Well, guess what? In 2008, the latter became true. The first 3D prosthetic leg was made. People most likely won’t be printing their own leg at home. But, being able to print kidneys and prosthetics provides efficiency and customization never seen before.
A doctor can measure a patient out and send the measurements to a 3D printer operator and make you one in hours. There also won’t be problems with fit too because of the printer’s precision.
Having a 3D printer basically makes people more self-sufficient. Instead of going to the store to get a tool, just print one yourself. Not only does a 3D printer make people more productive, they can also turn makers into entrepreneurs.
Shapeways is an example of a website that has used 3D printing for commercial purposes. Thingiverse on the other hand is a website which shows the different models people have created. People who have popular models can sell the files to their design so other 3D printer enthusiasts can use them.

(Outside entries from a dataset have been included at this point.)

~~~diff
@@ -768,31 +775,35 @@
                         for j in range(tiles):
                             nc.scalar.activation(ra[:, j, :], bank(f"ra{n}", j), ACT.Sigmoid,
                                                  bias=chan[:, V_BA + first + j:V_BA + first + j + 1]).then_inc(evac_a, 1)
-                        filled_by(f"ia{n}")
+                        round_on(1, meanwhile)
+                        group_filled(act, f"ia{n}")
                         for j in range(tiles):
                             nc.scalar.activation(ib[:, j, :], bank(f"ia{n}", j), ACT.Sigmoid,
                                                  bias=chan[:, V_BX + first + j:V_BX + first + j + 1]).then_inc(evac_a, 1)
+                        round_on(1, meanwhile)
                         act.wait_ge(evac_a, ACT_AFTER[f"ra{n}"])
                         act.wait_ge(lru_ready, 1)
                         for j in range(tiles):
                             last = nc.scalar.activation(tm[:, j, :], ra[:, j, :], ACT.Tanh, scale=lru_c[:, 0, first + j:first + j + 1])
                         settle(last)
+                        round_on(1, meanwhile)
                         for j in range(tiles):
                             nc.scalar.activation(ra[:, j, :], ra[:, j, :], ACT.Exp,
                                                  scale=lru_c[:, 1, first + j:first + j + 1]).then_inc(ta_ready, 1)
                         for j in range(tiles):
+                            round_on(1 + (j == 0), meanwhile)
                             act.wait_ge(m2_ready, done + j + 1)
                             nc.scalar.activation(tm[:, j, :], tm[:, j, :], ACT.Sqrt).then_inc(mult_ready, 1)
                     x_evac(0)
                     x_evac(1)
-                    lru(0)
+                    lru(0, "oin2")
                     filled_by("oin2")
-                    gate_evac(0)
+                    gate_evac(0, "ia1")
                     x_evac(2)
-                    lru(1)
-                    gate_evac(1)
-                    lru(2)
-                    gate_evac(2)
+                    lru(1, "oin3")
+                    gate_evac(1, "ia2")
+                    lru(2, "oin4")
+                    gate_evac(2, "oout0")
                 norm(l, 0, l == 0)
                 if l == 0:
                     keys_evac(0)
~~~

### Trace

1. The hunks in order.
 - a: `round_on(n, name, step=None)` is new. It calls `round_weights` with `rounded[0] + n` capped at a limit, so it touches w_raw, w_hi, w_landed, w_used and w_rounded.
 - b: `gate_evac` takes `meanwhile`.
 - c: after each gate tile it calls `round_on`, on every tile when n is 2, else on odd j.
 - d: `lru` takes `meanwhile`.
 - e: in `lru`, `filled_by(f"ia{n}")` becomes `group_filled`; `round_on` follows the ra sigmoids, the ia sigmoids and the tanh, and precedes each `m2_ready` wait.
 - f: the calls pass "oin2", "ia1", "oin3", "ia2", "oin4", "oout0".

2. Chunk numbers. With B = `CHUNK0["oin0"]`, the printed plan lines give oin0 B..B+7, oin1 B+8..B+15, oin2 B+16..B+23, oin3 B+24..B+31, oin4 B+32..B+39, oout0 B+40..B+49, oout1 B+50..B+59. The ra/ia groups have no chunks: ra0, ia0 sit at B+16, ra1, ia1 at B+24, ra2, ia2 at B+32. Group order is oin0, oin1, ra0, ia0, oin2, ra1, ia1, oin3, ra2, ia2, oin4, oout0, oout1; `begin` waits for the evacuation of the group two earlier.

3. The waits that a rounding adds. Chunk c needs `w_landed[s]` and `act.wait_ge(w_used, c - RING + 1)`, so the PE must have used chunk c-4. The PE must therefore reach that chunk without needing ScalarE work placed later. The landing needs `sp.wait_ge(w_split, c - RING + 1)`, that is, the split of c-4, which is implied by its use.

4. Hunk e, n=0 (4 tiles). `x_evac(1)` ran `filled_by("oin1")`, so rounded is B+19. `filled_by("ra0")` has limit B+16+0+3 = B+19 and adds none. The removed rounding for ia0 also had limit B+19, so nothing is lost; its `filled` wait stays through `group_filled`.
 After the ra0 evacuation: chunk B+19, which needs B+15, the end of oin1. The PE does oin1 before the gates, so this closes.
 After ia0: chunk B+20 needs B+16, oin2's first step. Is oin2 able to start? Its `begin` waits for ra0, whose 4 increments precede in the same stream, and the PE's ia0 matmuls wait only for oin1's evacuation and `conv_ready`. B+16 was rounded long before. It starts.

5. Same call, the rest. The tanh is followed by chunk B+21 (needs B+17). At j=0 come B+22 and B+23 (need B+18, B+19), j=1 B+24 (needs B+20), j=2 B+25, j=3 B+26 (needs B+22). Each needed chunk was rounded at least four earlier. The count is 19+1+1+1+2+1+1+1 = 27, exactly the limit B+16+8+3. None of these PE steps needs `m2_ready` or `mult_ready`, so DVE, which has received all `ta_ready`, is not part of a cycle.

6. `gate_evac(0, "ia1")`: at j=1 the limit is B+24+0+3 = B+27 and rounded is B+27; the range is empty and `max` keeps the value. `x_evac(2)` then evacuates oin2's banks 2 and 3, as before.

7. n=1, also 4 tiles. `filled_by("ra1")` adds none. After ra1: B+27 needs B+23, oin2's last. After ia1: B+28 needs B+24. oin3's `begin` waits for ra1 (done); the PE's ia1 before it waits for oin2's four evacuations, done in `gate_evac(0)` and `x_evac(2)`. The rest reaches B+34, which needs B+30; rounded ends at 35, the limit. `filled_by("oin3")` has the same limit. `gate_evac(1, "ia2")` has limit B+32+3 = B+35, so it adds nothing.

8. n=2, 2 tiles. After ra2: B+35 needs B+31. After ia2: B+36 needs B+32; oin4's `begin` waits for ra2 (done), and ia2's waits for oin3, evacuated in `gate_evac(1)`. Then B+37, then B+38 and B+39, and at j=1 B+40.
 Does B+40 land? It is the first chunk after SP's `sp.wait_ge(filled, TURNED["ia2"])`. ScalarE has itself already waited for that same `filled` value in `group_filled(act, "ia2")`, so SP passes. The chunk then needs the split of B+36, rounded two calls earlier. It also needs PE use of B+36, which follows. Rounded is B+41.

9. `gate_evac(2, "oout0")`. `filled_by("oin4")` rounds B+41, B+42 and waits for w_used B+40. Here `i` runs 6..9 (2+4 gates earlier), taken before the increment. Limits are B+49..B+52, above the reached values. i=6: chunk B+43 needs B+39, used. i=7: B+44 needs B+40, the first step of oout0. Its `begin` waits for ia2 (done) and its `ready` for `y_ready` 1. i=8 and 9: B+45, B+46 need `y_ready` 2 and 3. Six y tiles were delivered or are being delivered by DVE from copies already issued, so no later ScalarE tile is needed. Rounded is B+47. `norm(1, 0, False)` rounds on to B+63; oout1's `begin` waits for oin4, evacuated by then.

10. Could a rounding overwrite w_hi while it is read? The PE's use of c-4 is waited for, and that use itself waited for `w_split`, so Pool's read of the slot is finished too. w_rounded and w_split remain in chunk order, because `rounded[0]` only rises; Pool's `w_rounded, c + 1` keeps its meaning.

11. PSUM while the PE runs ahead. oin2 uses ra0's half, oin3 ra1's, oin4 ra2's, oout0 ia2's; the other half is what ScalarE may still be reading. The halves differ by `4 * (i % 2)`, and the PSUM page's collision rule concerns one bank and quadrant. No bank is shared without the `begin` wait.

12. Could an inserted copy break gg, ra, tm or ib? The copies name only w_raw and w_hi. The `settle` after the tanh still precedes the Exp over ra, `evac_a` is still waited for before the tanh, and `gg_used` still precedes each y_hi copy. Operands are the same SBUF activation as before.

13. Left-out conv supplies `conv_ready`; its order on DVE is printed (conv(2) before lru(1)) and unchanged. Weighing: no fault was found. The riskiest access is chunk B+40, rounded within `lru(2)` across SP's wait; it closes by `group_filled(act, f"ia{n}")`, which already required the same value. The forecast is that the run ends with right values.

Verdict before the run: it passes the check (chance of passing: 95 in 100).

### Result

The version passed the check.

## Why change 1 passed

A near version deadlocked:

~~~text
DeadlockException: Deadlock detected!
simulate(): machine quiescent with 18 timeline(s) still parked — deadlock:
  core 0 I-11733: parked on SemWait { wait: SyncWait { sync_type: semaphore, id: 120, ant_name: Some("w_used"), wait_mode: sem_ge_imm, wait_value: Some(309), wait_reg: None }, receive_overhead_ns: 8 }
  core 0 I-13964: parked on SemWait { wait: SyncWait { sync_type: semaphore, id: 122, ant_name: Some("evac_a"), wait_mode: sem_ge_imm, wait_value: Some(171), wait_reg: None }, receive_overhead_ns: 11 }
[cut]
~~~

Both Shapeways and Thingiverse were born in 2008. The marketplace for 3D printers is still young. It’s only 12-13 years old which means it’s still in its early stages. But, we know technology moves fast so there’s a possibility this space fills out quickly.
3D Printers (2011-Present)
The timeline from 2011 to the present is where things start getting wild if it hasn’t already been wild.
There are already talks of 3D printers making houses on other planets. Think of how many dense places could use this. We have India, China, and more. The birth rate is growing exponentially which means we have less space and need more homes.
In addition, the transition from gas-fueled cars to electric cars is here. What can make creating cars more efficient? Of course, 3D printers!
In 2011, the first 3D printed car was created by Kor Ecologic. While it’ll be awhile until regular 3D printer enthusiasts can do this, it’s a sign of what’s coming.
Another interesting (although controversial) creation is the 3D printed gun. A 3D printer from what I know can’t create the bullets. But, the frame can be done. Someone with enough ingenuity can definitely make a whole gun with substitute material for bullets.
While the gun is a milestone. One of the biggest this decade is Stratasys delivering the first multi-color and multi-material 3D printer.
This is another turning point in the 3D printer industry. You can say this advancement really brought 3D printers to the mainstream.
It brought it to the mainstream with this advancement for a couple of reasons. The versatility makes it applicable in more industries, and it provides more value for 3D printer enthusiasts.
Present day, 3D printers are paving our future from sustainability to space. It’s literally being used to manufacture the future.
3D Printing Future
While a 3D printed house is already on the market which is big news, the bigger news is the benefits building homes with 3D printers have.
For one, it’s more efficient, and the second is it provides more customizability for homeowners.
Both of these advantages apply to space building too. We’re obviously not going to have many people up there to help build shelter, but bringing a 3D printer helps with the lack of labor.
Space also has inherent problems like gravity and heavy winds to deal with. Another problem with inhabiting planets like Mars is radiation protection. Solar flares or cosmic rays will turn a human into melted cheese quick.
Producing buildings that can defend against these elements require customization. Without 3D printers, this requires more capital because we need more specialists to design such buildings.
It also costs more to bring more people into space. 3D printers are the one-man wrecking crew to solve these problems.
With 3D printers, humans inhabiting Mars becomes more of a “when” than an “if”. 3D printing also benefits the environment and sustainability as well. Some argue that it requires more energy to use, but the benefits are recyclable material, sustainable materials, and more.
Building more homes as our population grows exponentially, and evolving into a more green society are net positives. This is why we don’t see 3D printers going anywhere soon. Technologies that benefit society as a whole start from becoming a toy to a necessity which is the trajectory 3D printers are on.